The European Commission has opened infringement procedures against France, Italy and Luxembourg for failing to implement the Settlement Finality Directive in wholesale payments processing.
The admonishment comes in an EU communique calling for a "quantum leap" towards rapid implementation of the Financial Services Action Plan, designed to usher in a single market in financial services by 2005.
In its latest progress report, the Commission has suggested a set of critical priorities for the coming six months. The report also suggests possible benchmarks for indicating trends and developments in market integration.
Internal market commissioner Frits Bolkestein comments: "Without a single financial market, consumers and businesses will continue to pay over the odds and Europe's financial services cannot realise their full potential. Implementation of the Financial Services Action Plan is crucial to this goal."
Within the wholesale markets, the Commission priorities for the next six months include a proposal for a Directive on the cross-border use of collateral, and an upgrade of the Investment Services Directive. In the retail markets, the Commission is to issue a Communication setting out an e-commerce policy for financial services. The EU's Directive on Distance Marketing of Financial Services is also expected to be passed within the timeframe.

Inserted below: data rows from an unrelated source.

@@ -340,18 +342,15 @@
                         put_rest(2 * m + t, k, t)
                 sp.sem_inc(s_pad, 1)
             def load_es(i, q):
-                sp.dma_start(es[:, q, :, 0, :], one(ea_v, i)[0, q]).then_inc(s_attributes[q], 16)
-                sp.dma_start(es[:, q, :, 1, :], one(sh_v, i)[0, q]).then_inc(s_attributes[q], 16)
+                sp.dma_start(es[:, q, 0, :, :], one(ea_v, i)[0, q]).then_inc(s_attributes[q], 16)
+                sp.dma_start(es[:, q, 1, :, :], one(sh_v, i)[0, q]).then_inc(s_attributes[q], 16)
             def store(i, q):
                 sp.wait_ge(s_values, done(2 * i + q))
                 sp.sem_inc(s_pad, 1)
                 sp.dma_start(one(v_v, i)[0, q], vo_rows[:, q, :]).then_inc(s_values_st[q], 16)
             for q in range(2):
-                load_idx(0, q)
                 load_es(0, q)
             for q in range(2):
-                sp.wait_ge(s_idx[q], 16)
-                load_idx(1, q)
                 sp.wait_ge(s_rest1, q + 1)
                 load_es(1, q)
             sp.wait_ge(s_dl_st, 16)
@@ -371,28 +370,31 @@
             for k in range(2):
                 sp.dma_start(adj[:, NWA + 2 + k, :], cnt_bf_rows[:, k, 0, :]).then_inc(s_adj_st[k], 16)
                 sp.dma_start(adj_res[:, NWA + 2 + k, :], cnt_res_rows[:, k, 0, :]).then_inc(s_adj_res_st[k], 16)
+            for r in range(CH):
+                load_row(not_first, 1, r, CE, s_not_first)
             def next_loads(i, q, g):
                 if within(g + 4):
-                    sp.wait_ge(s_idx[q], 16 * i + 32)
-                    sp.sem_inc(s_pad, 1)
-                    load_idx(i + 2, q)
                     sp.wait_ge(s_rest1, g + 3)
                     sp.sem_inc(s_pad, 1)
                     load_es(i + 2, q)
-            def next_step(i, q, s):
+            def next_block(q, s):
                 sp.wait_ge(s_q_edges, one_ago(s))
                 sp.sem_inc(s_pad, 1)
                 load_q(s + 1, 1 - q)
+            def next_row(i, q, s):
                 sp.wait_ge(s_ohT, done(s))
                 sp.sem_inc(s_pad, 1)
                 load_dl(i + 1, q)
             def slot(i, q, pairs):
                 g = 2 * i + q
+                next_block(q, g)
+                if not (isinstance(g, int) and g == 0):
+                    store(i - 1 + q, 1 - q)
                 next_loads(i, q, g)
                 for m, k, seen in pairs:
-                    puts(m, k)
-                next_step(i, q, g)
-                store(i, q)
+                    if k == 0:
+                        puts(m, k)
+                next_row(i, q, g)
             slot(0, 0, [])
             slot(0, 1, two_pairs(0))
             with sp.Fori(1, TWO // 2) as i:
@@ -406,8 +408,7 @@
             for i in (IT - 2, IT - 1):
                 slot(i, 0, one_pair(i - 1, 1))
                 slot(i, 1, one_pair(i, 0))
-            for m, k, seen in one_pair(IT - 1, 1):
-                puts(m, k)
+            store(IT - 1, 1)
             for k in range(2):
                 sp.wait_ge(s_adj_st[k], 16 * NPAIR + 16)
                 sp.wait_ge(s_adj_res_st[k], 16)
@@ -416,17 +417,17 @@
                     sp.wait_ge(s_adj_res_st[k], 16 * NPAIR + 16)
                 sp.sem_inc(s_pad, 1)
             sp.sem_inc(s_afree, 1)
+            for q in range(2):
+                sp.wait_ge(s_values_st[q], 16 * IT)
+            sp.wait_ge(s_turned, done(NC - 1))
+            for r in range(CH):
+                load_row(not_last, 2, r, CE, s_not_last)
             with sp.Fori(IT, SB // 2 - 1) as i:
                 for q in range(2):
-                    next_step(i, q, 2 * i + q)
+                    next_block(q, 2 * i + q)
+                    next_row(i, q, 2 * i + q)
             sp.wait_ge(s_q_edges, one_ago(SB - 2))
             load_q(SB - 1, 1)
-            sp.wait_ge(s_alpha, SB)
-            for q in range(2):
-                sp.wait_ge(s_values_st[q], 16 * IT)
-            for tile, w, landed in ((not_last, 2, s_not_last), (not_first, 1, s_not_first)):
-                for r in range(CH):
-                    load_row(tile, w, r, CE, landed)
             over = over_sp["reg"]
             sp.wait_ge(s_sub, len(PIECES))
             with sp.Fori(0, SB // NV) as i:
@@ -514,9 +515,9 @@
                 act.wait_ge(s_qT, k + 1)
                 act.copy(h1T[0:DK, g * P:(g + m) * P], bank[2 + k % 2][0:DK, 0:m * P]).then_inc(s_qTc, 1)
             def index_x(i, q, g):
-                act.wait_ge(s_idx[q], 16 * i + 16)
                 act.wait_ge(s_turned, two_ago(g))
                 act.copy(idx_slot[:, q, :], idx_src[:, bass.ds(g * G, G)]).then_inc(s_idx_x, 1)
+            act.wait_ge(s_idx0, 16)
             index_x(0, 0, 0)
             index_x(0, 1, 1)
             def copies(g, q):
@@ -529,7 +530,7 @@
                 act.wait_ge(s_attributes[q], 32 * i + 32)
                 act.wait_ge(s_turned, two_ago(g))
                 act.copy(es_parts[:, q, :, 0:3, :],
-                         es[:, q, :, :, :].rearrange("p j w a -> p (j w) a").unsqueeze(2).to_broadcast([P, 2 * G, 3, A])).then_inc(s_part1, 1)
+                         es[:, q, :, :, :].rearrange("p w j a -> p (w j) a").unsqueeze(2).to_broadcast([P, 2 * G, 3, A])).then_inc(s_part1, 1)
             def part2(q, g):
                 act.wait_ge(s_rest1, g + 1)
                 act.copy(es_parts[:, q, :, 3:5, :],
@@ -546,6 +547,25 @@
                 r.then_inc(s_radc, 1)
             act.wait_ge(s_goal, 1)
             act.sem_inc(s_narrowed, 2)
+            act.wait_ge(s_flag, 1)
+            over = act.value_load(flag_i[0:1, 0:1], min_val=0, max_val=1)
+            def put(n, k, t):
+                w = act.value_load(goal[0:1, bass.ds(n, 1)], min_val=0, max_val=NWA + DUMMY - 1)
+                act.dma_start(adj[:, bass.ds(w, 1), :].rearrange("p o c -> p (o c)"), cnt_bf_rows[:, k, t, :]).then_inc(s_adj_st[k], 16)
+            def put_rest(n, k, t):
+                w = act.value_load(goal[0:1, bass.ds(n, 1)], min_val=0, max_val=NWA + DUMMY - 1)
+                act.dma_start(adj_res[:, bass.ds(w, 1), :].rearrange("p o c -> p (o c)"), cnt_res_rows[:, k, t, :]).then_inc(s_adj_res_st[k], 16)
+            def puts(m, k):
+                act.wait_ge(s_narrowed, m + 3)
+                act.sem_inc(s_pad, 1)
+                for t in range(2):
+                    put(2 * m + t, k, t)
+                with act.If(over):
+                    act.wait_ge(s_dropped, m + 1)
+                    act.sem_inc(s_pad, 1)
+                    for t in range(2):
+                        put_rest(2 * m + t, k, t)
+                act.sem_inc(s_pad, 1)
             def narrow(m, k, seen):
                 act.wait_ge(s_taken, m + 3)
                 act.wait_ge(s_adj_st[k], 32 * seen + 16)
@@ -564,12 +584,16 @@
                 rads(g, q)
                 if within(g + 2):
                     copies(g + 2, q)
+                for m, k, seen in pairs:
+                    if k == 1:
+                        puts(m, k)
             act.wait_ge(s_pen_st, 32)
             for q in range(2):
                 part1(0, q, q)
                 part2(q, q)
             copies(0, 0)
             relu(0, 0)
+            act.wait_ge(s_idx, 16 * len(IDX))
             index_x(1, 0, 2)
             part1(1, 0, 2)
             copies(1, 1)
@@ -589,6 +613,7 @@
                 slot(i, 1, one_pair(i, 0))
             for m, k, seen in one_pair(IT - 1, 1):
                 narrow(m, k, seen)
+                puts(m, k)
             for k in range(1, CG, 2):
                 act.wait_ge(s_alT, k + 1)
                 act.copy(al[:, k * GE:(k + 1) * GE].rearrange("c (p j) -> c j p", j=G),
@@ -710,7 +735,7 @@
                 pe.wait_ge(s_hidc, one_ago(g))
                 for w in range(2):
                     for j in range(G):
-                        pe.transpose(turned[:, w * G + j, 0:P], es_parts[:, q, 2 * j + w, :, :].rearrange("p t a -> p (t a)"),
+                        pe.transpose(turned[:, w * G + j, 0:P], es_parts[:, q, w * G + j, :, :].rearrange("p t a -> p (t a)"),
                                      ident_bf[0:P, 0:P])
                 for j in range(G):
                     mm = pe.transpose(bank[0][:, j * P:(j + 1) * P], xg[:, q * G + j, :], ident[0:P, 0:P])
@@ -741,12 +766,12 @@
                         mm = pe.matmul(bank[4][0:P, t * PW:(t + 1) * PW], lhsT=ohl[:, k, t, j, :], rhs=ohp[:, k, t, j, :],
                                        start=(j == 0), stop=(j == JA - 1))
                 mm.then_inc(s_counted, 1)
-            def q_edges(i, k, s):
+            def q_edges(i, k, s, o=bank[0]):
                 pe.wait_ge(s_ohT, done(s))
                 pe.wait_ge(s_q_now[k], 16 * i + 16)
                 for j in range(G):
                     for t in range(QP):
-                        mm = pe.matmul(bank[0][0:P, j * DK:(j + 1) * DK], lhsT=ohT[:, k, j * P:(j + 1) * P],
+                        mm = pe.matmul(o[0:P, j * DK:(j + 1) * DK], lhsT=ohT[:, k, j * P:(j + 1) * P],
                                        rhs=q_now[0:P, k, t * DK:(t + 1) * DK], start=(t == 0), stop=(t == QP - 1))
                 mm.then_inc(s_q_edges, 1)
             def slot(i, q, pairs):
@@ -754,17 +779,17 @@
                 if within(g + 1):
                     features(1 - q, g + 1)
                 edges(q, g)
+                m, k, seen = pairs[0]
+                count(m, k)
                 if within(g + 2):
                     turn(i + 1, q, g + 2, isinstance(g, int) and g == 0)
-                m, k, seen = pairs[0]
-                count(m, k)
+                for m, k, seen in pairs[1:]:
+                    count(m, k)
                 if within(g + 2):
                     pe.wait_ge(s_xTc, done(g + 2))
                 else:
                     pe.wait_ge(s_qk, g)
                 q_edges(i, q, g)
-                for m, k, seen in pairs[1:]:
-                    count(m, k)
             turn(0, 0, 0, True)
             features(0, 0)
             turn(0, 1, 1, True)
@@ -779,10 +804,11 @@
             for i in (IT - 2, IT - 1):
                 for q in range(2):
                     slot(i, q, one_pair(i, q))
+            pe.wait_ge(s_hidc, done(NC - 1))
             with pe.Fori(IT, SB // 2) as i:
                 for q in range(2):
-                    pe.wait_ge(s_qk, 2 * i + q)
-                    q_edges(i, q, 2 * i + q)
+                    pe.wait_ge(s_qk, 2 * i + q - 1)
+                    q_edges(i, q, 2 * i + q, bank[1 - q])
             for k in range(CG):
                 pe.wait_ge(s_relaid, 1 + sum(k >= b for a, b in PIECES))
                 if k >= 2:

In order to monitor trends and developments in market integration the Commission is proposing a benchmarking of certain key indicators, including: developments in the use of cross-border collateral in the EU financial markets; and on-line provision, penetration and transaction costs of financial services, particularly in the retail sector.
France, Italy and Luxembourg are singled out in the report for their tardiness in implementing the Settlement Finality Directive. The Commission says it has opened infringement procedures aimed at bringing the laggards into line.